Science journalist Sabin Russell writes in the San Francisco Chronicle about a program conducted by Dr. Douglas White at Highland Hospital in Oakland. For the last year and a half, they’ve offered free HIV tests to people coming into their emergency room. So far, 8,000 people have taken the oral tests, which takes 20 minutes to bring in a result. And the bottom line? 101 people were found to be HIV-positive. 101 people who wouldn’t otherwise know it.
Not happy news, but the CDC tells us that people who don’t know they are carrying HIV transmit the virus to others at a rate 3.5 (read “three and a half”) times greater than those who are aware of their status. A classic case of
“knowledge is power,” Especially coupled with that old reporter’s gem “What did you know?

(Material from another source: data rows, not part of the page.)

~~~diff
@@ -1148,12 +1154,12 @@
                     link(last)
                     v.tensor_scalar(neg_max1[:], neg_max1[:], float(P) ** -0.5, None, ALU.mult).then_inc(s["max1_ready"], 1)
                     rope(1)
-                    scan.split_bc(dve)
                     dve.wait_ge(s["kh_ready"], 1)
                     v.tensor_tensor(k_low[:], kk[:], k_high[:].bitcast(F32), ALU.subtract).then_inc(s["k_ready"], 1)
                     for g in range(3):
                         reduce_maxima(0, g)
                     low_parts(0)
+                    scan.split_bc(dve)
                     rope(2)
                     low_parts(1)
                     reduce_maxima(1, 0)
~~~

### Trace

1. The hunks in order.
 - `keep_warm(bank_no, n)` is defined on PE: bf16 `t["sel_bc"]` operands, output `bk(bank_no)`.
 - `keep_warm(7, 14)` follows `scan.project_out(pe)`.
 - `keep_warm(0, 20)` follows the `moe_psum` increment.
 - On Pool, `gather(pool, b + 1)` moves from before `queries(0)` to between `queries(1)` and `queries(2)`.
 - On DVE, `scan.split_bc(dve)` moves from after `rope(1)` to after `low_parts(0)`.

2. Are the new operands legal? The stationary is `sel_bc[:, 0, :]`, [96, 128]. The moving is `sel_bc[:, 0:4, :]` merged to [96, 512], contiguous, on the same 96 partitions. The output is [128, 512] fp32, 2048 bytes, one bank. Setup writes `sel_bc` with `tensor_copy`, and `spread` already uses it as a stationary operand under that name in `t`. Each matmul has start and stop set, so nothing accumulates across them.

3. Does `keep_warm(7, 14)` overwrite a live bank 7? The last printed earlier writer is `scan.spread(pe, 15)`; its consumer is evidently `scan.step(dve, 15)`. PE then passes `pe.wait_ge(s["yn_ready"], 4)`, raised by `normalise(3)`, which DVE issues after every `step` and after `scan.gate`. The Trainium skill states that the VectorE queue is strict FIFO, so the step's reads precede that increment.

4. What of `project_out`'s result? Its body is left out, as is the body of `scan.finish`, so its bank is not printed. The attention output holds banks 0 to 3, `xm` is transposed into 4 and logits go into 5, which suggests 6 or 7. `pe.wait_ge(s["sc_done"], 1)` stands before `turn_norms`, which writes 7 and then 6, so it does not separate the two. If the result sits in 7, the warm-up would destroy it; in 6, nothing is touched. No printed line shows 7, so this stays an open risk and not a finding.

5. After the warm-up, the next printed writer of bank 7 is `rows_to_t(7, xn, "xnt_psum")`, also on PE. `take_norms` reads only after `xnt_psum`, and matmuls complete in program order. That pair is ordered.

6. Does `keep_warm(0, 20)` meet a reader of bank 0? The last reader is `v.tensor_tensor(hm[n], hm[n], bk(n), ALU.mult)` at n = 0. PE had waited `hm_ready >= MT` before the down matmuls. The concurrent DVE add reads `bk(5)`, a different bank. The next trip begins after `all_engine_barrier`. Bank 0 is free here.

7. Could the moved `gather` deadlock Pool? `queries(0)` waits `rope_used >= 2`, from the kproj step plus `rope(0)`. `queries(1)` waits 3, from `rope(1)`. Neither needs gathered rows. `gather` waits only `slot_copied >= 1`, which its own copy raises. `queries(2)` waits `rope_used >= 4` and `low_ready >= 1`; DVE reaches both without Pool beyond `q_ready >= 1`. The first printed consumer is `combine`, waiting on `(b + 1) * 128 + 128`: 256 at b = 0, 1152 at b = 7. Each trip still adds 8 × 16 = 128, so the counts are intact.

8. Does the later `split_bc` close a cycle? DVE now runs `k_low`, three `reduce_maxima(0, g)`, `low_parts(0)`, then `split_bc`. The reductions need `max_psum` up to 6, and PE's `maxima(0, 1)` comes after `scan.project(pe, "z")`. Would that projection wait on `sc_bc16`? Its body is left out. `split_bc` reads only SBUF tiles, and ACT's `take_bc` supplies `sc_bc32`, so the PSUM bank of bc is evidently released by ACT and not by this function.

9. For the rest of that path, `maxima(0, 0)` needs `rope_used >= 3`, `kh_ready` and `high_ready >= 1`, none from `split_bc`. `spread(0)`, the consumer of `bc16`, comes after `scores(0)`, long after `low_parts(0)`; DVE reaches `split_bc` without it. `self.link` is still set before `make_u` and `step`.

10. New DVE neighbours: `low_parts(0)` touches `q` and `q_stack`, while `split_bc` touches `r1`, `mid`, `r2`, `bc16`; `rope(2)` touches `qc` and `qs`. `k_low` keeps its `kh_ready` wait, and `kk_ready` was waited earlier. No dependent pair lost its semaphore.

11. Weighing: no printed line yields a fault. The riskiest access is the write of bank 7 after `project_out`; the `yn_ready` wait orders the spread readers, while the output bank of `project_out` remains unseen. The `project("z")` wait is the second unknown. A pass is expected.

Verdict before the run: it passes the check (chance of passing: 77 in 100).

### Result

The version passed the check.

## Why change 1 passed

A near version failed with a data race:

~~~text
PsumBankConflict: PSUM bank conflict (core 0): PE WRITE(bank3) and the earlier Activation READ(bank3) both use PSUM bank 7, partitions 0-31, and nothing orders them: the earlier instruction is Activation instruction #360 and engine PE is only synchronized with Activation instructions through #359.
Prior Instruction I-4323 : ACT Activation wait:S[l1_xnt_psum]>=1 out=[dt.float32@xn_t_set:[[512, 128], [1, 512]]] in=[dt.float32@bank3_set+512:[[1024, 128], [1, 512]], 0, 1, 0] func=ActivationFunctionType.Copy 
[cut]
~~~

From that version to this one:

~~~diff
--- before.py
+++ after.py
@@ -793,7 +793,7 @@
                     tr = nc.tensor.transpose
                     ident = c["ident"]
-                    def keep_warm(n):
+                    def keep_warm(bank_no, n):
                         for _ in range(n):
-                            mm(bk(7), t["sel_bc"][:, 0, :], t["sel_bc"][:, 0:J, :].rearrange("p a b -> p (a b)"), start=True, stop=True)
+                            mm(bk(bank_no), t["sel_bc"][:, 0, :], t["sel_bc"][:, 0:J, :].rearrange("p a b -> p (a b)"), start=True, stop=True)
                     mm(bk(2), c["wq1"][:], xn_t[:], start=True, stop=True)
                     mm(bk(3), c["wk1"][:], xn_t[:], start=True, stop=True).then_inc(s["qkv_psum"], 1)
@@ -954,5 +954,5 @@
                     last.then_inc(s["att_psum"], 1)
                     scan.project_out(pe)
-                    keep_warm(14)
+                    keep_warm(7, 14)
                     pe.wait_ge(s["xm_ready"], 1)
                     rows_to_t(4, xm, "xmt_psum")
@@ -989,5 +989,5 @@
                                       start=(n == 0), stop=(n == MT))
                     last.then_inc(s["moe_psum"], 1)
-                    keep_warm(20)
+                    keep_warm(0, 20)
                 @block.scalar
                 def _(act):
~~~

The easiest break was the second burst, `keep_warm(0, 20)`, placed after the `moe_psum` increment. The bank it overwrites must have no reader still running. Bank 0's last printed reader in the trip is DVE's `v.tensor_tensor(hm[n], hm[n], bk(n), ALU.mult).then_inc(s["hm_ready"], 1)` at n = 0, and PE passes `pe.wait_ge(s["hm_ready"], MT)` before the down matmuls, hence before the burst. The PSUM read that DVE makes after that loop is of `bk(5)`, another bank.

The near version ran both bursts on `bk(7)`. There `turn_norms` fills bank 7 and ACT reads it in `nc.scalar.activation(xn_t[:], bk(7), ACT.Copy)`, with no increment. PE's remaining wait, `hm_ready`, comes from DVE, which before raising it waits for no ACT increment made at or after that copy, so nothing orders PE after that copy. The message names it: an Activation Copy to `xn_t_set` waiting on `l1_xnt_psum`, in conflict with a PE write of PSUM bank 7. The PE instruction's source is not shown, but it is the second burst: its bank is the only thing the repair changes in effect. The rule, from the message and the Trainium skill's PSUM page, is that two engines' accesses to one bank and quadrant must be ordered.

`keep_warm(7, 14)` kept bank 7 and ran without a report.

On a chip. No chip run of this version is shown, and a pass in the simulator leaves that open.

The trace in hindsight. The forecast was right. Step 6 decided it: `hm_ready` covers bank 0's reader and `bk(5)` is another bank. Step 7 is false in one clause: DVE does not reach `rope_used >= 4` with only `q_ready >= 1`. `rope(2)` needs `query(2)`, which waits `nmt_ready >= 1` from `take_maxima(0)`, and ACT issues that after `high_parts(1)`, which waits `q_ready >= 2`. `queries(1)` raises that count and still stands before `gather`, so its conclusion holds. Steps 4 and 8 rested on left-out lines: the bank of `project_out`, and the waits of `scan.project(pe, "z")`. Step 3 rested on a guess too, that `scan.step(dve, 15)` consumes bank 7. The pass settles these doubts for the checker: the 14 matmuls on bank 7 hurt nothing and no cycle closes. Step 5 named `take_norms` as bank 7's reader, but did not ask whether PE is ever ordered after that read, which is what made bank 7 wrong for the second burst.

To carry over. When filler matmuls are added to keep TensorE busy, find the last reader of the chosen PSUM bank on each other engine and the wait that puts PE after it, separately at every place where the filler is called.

When did you know it? And what did you do once you found out?”
With testing presumably becoming routine, something else was dropped by the wayside – the required pretest counseling session. These sessions made sense when only high-risk folks were being tested, and the pretest counseling set the stage for posttest emotions, behaviors and courses of action.
Which got me to thinking about the program at Highland Hospital. You come in with a sprained ankle, and you leave HIV-positive. Now you can bet that the hospital worked out quickly how to deliver this news and work with the patient from there. But now, every doctor in America is going to have to ready himself or herself for dealing with this, one more thing on their plate that technology has served up.
No doubt from a societal point of view, this is the right step, but from an individual’s point of view, it’s rough. Besides the news itself, there’s always the question of how HIV entered the picture. At a time when marriages need to be their strongest, the specter of betrayal looms large in its own right. When parent-child bonds need to be at their most nurturing, the devastation of hopes and dreams, grief and loss are further complicated with the notion that this all could have been avoided.
Knowledge may be power, but that’s the logical analysis. It doesn’t begin to address the toll in human emotion.
I'm Moira Gunn. This is Five Minutes.